Sergej Evljuskin

Personal information
- Date of birth: 4 January 1988 (age 38)
- Place of birth: Alexeyevka, Kirghiz SSR, USSR
- Height: 1.78 m (5 ft 10 in)
- Position: Central midfielder

Youth career
- 1995–2003: Braunschweiger SC
- 2003–2006: VfL Wolfsburg

Senior career*
- Years: Team / Apps / (Gls)
- 2006–2010: VfL Wolfsburg II / 83 / (4)
- 2006–2010: VfL Wolfsburg / 0 / (0)
- 2010–2011: Hansa Rostock / 18 / (0)
- 2011–2013: SV Babelsberg / 65 / (2)
- 2013–2014: Goslarer SC / 27 / (4)
- 2014–2021: Hessen Kassel / 171 / (7)
- 2021–2024: FSV Schöningen
- 2024–2025: Hessen Kassel II

International career
- 2003–2004: Germany U16 / 11 / (0)
- 2004–2005: Germany U17 / 11 / (2)
- 2005–2006: Germany U18 / 8 / (3)
- 2006–2007: Germany U19 / 10 / (2)
- 2007–2008: Germany U20 / 2 / (0)

= Sergej Evljuskin =

Footballer (born 1988)

Sergej Evljuskin (Сергей Евлюшкин; born 4 January 1988) is a professional footballer who plays as a central midfielder. He represented Germany internationally at various youth levels. He was called up to the Kyrgyzstan senior national team in 2015 but did not make an appearance.

== Early life ==
Evljuskin was born in the village of Alekseyevka, Jayyl District, formerly known as Kalinin District, in the Kirghiz Soviet Socialist Republic, to a Russian-Kyrgyzstani father and an ethnic German mother from Kazakhstan. He and his family immigrated to Germany in 1990.

== Club career ==
Evljuskin spent six-and-a-half years at Hessen Kassel, mostly in the fourth-tier Regionalliga Südwest. He left the club and retired from playing in January 2021. He returned to playing on amateur level at the six-tier Landesliga Braunschweig in the 2021–22 season.

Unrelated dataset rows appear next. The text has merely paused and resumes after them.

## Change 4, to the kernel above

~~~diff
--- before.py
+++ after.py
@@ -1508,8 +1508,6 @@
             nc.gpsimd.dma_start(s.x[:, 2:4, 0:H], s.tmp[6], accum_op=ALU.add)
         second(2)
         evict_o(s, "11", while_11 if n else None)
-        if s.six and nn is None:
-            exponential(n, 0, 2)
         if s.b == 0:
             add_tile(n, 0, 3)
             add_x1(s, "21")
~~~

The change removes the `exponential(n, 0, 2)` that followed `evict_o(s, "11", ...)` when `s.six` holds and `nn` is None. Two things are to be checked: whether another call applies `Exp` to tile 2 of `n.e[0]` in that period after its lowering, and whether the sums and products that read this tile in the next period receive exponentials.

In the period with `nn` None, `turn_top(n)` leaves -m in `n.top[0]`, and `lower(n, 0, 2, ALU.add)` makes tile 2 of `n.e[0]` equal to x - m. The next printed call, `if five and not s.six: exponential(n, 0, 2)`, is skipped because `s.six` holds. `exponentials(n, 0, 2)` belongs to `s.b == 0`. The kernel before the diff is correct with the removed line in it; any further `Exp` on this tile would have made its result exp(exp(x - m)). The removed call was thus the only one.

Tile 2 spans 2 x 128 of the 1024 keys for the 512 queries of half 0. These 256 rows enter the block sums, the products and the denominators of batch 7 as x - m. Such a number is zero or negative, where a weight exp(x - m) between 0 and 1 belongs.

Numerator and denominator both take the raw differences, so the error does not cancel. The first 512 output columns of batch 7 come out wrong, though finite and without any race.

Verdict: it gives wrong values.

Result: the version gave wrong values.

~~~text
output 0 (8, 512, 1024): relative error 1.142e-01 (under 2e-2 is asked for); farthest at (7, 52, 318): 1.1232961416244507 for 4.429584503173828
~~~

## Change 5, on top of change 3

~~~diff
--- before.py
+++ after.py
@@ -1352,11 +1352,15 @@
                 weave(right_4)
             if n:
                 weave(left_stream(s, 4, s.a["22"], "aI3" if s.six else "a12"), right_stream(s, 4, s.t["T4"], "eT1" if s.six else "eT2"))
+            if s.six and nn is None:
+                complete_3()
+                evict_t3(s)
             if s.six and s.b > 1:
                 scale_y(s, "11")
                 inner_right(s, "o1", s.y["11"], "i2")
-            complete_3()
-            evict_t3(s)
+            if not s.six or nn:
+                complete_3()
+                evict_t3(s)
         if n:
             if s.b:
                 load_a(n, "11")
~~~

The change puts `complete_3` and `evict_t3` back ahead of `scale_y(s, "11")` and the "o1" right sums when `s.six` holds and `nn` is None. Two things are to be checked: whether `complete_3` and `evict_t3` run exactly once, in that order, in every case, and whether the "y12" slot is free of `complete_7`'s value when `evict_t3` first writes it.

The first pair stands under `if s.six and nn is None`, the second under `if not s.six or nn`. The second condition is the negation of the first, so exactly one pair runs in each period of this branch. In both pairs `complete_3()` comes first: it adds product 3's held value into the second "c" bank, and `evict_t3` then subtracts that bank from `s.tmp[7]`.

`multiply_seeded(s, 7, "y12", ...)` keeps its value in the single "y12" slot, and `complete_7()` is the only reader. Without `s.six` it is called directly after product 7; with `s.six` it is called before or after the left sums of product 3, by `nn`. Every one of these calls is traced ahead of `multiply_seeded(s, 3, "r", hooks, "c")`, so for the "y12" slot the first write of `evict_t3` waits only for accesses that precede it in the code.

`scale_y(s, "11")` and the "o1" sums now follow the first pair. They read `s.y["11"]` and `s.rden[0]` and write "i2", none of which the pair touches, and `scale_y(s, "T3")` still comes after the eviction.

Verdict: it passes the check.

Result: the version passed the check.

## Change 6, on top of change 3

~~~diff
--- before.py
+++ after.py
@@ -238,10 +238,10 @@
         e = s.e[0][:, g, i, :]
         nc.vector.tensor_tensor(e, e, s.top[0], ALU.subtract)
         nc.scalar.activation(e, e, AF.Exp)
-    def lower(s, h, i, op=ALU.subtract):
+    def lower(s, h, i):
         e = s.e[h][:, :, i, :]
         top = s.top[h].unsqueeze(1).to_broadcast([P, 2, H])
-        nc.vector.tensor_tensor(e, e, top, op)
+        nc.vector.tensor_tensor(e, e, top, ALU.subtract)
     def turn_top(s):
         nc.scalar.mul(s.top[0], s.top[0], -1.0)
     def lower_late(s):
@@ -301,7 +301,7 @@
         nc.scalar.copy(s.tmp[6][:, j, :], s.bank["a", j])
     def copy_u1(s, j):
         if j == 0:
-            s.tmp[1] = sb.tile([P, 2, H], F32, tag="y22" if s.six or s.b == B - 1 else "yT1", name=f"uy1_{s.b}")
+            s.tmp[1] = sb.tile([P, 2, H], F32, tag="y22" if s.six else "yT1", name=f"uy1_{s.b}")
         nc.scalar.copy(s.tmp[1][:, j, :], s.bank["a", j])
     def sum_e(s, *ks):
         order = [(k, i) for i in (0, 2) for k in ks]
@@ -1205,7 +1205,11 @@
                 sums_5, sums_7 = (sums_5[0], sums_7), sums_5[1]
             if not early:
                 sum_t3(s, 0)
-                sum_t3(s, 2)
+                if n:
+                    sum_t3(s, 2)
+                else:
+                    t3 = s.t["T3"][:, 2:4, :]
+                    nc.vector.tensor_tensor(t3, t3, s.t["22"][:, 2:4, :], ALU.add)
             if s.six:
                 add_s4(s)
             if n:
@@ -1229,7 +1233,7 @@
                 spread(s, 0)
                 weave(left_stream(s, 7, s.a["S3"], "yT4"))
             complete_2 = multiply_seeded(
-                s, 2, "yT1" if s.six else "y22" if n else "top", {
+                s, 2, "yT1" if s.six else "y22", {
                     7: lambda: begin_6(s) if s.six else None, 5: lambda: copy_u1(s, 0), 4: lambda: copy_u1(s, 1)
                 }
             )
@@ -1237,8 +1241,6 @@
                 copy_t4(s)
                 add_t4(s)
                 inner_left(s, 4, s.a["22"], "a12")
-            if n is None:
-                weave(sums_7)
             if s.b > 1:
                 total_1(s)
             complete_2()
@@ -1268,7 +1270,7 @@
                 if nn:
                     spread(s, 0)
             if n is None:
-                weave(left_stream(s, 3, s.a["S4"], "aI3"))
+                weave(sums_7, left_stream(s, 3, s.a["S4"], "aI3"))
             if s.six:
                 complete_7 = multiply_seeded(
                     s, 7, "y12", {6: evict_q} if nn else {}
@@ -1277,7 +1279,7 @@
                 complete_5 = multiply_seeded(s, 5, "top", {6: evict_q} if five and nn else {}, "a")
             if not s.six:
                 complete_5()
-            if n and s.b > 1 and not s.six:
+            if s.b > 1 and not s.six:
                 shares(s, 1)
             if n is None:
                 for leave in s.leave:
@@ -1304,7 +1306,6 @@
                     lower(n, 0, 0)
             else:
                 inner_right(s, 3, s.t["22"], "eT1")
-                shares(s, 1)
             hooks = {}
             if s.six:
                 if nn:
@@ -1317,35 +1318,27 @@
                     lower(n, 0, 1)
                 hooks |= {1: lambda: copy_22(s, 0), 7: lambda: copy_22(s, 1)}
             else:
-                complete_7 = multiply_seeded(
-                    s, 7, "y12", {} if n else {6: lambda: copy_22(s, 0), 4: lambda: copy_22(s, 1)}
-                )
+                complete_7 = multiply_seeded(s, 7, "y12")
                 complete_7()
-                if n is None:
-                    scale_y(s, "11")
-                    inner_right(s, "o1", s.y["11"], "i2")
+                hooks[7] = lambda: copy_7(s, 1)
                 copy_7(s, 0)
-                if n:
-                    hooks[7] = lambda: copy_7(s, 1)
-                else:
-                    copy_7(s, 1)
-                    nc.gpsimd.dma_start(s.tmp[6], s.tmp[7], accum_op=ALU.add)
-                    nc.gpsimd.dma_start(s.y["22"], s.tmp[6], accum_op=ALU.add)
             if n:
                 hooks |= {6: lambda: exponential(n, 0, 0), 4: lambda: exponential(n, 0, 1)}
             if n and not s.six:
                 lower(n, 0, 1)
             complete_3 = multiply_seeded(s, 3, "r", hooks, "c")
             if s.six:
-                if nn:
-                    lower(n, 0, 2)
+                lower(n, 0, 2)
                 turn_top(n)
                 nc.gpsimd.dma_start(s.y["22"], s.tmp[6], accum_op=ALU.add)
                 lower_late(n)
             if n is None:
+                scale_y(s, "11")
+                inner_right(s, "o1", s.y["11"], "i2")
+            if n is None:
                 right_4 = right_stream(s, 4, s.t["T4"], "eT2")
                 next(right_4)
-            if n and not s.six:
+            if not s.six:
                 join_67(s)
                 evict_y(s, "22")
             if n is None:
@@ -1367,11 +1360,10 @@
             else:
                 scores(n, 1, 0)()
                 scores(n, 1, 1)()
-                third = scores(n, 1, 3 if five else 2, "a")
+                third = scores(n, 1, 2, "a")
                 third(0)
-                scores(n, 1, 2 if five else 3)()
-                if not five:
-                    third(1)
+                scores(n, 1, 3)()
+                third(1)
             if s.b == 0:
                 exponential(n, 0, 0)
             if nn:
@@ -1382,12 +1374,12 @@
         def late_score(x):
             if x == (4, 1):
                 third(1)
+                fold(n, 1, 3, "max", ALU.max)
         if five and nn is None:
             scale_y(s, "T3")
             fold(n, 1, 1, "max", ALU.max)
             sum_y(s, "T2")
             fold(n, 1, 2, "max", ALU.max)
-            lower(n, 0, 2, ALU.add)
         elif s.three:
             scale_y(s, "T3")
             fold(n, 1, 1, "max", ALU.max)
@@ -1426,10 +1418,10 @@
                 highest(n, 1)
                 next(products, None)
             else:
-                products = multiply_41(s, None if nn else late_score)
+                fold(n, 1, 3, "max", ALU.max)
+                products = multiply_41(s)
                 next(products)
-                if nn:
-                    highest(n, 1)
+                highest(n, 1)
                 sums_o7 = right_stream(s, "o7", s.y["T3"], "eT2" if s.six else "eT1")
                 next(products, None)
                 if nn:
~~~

He continued playing for FSV Schöningen as it was promoted to the fifth-tier Oberliga Niedersachsen for the 2022–23 season.

== International career ==
Evljuskin was called up in May 2015 by Aleksandr Krestinin to represent Kyrgyzstan national team in the 2018 FIFA World Cup Qualifiers against Bangladesh and Australia.